Could the name ‘New Zealand’ become history soon? The Te Pati Maori political party, which represents the indigenous Polynesian people, collected 70,000 signatures across a petition to change the country’s name. So the proposal could soon be submitted to Parliament. We are evaluating.
The name “New Zealand” could soon be relegated to the pages of the history books. The political party Te Pati Māori, representing the indigenous Polynesian population, launched an online petition in September 2021 to change the country’s name to “Aotearoa”, which means New Zealand in Maori. Almost a year later, more than 70,000 signatures were collected. That’s enough to force the national parliament to formally examine the project that was first proposed in 2021, according to US National Public Radio (NPR). As the party calls “Determine and formally restore the original Maori name of the respective cities and places by 2026”, Can we read the petition?
“This will have a huge positive impact on our ability to restore our language, but also to lift the trauma of colonialism, Debbie Ngariwa Packer, co-leader of Te Patti Maori, told NPR. It is as much about preserving our culture as it is about our well-being. »
From the year 950 to the present day
The history of New Zealand begins around the year 950. The island was discovered by the Polynesian people, the Moors, who decided to settle there. European explorer, Abel Tasman, only discovered the island in 1642, 700 years later. In 1769, the British James Cook discovered the island. Finally in 1840 the Treaty of Waitangi was signed, formalizing New Zealand’s status as a British colony. Later, for 150 years, Maori culture was erased, even in schools where it was forbidden to teach Maori, he recalls the scientistin an article published on August 2, 2020.
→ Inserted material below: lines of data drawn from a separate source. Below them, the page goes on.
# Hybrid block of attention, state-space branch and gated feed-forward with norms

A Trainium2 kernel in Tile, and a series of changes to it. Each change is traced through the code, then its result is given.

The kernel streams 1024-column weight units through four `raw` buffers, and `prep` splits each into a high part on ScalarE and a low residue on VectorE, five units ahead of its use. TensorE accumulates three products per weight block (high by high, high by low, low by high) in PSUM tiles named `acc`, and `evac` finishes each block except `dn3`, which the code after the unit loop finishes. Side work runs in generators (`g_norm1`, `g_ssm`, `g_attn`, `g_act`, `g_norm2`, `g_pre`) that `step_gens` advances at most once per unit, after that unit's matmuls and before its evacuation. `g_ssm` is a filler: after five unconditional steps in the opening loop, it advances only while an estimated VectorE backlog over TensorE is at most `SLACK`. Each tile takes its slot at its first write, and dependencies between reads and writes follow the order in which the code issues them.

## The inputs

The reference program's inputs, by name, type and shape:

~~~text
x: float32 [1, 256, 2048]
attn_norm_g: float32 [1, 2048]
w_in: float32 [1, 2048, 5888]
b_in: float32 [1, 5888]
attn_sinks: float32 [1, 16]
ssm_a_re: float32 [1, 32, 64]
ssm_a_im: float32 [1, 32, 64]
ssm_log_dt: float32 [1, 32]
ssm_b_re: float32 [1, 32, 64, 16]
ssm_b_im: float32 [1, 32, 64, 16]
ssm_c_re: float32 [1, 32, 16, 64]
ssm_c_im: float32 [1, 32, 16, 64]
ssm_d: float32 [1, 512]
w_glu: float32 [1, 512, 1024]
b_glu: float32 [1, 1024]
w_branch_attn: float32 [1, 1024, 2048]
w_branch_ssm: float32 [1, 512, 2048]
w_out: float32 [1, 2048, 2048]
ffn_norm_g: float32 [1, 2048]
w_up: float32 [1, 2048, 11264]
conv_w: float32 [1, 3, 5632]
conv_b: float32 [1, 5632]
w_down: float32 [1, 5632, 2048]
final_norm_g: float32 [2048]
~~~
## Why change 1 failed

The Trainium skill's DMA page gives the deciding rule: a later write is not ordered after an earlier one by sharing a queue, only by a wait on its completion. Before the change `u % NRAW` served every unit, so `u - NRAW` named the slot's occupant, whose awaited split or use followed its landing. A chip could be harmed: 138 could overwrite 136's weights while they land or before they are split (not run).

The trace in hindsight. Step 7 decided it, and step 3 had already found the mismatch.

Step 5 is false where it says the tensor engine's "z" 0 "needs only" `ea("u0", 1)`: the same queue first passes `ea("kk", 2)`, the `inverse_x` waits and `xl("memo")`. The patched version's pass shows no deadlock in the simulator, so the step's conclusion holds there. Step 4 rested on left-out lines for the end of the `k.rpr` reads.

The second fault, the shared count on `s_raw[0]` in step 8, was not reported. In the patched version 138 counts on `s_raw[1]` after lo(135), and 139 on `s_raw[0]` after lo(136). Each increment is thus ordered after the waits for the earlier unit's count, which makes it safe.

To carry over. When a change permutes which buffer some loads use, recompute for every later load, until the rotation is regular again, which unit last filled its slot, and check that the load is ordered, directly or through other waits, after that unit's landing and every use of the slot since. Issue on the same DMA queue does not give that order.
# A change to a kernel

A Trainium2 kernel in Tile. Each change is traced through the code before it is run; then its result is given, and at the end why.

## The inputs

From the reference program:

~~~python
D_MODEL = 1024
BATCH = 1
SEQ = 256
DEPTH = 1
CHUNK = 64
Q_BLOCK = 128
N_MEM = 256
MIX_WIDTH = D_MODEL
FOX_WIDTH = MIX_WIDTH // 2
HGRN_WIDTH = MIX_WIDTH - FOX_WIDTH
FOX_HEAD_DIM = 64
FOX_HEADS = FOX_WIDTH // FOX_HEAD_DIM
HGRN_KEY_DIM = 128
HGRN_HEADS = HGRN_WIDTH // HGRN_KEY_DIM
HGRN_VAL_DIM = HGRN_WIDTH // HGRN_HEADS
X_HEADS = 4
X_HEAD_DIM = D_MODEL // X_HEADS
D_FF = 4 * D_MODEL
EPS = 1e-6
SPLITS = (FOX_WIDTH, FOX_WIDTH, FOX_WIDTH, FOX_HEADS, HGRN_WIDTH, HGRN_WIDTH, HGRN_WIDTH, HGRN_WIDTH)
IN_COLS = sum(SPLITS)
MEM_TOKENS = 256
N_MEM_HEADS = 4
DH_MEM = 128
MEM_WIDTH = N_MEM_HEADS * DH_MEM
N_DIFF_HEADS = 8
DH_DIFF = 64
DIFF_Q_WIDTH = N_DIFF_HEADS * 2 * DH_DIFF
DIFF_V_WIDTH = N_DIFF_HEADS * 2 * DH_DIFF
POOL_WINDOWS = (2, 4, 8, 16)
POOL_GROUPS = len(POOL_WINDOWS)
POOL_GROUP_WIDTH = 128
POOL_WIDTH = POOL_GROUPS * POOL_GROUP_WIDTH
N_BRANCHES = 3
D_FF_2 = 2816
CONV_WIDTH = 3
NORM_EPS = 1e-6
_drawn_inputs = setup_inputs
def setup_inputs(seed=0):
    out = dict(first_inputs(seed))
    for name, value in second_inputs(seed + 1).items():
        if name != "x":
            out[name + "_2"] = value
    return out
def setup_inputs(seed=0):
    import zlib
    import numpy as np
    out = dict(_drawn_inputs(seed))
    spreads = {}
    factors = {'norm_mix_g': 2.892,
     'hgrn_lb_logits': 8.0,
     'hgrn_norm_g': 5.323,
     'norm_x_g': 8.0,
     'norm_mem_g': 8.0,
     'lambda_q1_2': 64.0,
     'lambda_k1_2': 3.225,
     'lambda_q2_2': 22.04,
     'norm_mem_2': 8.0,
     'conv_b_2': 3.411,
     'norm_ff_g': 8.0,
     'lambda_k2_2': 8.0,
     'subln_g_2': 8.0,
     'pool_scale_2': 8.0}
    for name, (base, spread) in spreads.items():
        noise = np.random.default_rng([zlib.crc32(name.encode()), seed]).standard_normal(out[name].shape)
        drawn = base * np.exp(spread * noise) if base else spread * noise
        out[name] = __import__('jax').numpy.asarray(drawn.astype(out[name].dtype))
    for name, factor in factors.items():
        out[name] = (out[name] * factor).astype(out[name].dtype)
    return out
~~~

Today, things have changed a lot because Maori is the country’s second official language. In 2020, the Geographical Council of New Zealand, in Maori Ngā Pou Taunaha o Aotearoa, the national body responsible for naming places, approved the addition of 400 Maori names, across the entire territory. Another example, in 2018, the New Zealand organization that manages waste management set up multilingual recycling bins, only in certain cities. However, all this is not enough in light of the colonial past of the Te Pati Maori Party.
“It’s about restoring balance.”
“It is really important that we untie some of the grip of colonialism that hindered our ability to reach our true potential. One of the biggest things that is reflected in some of the poorer nations in the country is the lack of personal identity, the lack of understanding who the indigenous people are,” Debbie Ngariwa Packer, who still works with NPR, insists.
And she adds: “It’s about restoring balance, not just about the party […]. Some of the younger generations are getting up in schools and demanding change. So it is a battle between generations. I have a lot of hope and I think it will be fun because we are still a young nation. We are one of the last colonized countries in the world. So it’s possible that we’ll go through something that other countries have gone through before us. »
Previous similar cases
If the New Zealand Parliament adopts the Maori political party’s proposal, New Zealand will be officially named Aotearoa. It will not be the first country in history to change its name, but it should be noted that these changes are for common names and not official names. For example, France is a common name. Its official name is the French Republic.
We can therefore mention in particular the Czech Republic which, in 2016, submitted an application to the United Nations (UN) to officially become the Czech Republic. The president, Milos Zeman, had also stated, during a trip abroad in 2013, that he had already used the term “Czech Republic” which is shorter, and that he considered it warmer than “Czech Republic”.
Most recently, in January 2022, Turkish President Recep Tayyip Erdogan submitted an official request to the United Nations to change his country’s name to Turkey, instead of Turkey, either in English or French. Reason: The English name for Turkey is turkey, which also means “Turkey”. In a statement on behalf of the Turks, President Erdoğan said: This name corresponds more to Our Culture, Our People and Our Values.